■ Exercise goal
For the entries below, say how many lines include the word "releaser" and add nothing else.
*** Exercise material ***
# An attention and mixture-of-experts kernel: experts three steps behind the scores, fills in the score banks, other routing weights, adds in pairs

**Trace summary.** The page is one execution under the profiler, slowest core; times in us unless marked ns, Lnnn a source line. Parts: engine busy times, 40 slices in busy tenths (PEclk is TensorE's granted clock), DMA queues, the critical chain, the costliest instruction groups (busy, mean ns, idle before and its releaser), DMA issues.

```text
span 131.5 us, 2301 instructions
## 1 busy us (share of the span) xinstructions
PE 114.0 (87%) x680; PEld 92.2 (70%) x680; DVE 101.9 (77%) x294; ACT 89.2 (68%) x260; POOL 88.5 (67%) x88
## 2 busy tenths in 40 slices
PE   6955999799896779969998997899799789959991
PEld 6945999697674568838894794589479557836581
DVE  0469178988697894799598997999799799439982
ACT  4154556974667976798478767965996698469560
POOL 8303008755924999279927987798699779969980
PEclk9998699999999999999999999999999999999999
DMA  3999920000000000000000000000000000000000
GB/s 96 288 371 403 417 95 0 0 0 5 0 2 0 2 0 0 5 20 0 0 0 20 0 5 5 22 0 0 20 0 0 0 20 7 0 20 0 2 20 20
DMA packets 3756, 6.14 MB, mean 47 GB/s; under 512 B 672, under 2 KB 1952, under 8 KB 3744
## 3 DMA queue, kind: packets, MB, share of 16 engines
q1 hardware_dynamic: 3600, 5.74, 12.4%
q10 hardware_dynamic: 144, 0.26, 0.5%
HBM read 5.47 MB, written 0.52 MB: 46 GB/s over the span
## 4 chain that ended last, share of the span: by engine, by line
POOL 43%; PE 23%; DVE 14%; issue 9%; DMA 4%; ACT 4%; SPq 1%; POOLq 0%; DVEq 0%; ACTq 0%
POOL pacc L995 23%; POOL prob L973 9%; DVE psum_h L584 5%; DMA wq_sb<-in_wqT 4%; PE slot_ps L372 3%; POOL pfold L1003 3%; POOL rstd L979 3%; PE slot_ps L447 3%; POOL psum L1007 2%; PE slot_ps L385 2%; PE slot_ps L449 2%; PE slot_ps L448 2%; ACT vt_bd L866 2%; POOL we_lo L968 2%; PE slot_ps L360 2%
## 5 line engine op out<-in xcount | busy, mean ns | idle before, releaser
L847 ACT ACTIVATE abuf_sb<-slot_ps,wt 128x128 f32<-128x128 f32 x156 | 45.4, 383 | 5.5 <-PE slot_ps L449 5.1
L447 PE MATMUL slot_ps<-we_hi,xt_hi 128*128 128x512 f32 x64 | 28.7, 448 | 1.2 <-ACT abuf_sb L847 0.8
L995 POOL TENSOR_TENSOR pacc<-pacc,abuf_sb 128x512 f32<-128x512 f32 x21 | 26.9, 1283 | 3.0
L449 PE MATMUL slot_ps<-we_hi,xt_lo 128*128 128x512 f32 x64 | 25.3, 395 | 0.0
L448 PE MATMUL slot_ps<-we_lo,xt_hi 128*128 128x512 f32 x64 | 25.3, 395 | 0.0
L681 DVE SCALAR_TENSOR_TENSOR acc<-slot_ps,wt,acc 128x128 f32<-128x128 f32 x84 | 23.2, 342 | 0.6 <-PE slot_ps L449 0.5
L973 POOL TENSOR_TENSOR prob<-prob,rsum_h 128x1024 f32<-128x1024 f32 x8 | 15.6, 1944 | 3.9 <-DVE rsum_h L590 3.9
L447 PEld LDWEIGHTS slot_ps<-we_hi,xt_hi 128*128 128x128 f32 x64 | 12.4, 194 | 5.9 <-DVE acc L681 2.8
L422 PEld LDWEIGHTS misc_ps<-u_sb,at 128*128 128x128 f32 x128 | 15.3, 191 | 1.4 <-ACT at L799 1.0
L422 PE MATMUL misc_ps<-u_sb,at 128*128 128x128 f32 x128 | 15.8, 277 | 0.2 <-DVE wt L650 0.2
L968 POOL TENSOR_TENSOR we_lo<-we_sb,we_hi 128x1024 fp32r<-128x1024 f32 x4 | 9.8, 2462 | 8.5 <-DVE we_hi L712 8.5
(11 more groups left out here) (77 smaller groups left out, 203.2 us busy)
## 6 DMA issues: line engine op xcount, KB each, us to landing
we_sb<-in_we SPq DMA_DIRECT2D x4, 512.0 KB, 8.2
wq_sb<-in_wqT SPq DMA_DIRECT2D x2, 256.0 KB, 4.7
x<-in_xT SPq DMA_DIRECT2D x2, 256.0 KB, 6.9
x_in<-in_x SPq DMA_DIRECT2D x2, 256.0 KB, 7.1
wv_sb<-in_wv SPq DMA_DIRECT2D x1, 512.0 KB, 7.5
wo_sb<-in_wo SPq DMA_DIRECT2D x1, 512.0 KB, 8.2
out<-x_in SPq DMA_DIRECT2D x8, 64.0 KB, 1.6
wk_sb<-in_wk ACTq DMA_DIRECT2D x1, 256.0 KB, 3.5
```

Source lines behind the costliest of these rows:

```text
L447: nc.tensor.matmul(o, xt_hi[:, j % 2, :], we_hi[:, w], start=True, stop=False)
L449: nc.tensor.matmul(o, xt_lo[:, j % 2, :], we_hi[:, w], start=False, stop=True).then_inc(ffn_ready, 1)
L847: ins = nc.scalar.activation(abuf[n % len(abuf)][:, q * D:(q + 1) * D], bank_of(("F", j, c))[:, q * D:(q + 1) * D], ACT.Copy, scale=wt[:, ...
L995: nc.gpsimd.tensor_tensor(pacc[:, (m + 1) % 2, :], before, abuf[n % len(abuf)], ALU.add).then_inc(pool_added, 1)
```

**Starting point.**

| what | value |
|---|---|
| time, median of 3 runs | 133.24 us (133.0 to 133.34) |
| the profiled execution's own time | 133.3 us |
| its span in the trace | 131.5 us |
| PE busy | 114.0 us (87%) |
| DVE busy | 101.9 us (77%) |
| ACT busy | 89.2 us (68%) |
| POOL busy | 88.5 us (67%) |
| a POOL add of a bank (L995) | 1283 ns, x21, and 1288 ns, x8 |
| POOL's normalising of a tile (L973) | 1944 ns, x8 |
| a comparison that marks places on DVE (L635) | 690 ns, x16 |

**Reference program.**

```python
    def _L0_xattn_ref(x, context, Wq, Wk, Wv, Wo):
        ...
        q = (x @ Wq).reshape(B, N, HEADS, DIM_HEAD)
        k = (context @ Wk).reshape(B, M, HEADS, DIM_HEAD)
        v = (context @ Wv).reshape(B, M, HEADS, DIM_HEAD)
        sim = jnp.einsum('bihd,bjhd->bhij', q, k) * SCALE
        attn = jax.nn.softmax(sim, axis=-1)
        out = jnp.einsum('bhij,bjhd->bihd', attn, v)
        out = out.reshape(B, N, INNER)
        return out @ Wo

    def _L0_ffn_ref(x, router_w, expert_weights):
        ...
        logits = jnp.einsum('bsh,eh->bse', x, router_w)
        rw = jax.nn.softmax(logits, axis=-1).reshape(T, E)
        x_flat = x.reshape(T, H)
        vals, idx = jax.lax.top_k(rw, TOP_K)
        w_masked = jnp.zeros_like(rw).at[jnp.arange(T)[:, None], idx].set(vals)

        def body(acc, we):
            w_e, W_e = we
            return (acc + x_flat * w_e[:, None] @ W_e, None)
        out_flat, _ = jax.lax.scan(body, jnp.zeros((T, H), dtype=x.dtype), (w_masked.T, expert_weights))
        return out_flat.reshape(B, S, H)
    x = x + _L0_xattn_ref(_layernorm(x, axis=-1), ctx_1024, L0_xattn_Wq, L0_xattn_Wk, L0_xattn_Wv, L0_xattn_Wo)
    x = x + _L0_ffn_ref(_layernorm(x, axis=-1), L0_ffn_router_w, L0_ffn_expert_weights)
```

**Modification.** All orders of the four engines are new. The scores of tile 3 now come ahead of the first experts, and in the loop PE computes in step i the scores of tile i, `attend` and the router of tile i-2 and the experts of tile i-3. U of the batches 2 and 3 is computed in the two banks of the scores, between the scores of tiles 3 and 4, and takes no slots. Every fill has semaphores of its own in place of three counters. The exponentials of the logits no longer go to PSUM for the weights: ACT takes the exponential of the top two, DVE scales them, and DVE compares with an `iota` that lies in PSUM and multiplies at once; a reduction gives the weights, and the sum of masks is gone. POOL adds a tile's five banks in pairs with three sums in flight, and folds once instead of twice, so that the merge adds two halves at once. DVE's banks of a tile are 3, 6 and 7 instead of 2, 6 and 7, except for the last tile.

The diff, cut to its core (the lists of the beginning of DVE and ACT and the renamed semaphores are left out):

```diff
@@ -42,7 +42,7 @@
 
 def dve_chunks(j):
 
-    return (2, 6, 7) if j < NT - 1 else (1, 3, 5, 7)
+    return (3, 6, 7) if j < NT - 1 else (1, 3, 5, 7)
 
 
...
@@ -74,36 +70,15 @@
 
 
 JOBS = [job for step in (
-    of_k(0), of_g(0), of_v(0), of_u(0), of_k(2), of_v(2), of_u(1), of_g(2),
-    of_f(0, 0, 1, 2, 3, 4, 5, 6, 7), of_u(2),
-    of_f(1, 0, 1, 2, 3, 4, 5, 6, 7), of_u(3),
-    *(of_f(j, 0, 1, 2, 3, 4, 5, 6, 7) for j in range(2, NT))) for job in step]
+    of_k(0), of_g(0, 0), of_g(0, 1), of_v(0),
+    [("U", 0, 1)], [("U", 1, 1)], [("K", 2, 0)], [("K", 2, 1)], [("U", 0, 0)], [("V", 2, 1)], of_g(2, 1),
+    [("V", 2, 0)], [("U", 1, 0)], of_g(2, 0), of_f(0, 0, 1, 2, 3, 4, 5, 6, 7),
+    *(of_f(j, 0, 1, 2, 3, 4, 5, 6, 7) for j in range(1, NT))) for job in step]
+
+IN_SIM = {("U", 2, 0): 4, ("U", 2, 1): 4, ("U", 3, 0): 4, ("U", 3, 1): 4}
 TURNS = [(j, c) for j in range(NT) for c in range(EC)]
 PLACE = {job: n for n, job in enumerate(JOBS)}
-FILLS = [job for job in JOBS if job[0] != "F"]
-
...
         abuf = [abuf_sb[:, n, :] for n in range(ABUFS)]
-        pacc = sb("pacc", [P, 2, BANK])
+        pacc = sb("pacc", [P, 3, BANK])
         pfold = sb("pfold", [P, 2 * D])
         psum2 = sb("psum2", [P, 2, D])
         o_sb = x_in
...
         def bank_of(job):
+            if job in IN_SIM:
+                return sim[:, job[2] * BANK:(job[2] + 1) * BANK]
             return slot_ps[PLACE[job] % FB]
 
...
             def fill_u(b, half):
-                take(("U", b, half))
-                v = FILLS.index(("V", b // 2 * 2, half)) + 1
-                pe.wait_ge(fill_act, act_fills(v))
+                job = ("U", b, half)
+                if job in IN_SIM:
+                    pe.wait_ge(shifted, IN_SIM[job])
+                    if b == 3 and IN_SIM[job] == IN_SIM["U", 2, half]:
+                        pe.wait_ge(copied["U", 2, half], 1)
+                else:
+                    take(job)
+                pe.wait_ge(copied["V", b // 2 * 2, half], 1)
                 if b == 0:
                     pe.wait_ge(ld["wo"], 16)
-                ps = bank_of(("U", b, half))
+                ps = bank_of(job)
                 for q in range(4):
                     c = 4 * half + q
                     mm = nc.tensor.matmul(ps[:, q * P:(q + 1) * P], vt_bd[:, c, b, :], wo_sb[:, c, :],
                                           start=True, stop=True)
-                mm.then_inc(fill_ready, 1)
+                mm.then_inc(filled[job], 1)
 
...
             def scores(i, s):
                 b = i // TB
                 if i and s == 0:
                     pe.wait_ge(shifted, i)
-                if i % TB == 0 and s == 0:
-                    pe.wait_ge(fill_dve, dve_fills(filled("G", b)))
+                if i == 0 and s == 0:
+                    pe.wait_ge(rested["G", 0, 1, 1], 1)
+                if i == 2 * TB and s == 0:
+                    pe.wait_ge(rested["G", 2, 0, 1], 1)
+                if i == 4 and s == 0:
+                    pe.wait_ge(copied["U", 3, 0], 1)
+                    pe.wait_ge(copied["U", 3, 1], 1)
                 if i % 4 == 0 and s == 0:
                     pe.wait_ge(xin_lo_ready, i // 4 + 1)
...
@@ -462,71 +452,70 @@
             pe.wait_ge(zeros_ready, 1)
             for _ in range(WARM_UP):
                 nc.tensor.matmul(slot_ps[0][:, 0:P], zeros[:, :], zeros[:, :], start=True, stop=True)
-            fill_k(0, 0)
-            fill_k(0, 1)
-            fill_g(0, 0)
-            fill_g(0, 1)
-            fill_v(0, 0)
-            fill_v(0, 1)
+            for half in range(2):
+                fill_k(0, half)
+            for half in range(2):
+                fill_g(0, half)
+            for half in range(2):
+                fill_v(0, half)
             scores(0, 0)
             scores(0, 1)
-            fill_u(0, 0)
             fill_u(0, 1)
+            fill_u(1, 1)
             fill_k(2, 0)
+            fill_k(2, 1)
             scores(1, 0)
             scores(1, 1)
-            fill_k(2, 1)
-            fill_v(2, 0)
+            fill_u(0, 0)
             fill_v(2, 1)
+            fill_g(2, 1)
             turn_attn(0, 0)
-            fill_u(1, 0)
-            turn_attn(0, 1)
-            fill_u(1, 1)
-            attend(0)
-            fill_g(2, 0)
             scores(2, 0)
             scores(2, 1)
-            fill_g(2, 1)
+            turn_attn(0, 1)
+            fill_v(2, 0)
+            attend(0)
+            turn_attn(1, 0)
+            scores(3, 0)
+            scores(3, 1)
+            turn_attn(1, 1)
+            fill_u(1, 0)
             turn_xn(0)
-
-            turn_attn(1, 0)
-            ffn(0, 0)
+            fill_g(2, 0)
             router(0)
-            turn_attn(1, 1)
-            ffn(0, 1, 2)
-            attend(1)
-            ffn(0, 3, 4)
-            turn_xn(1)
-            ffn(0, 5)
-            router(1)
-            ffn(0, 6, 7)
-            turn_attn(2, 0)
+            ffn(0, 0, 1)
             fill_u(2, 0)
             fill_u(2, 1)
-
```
***
■ Result for this task
2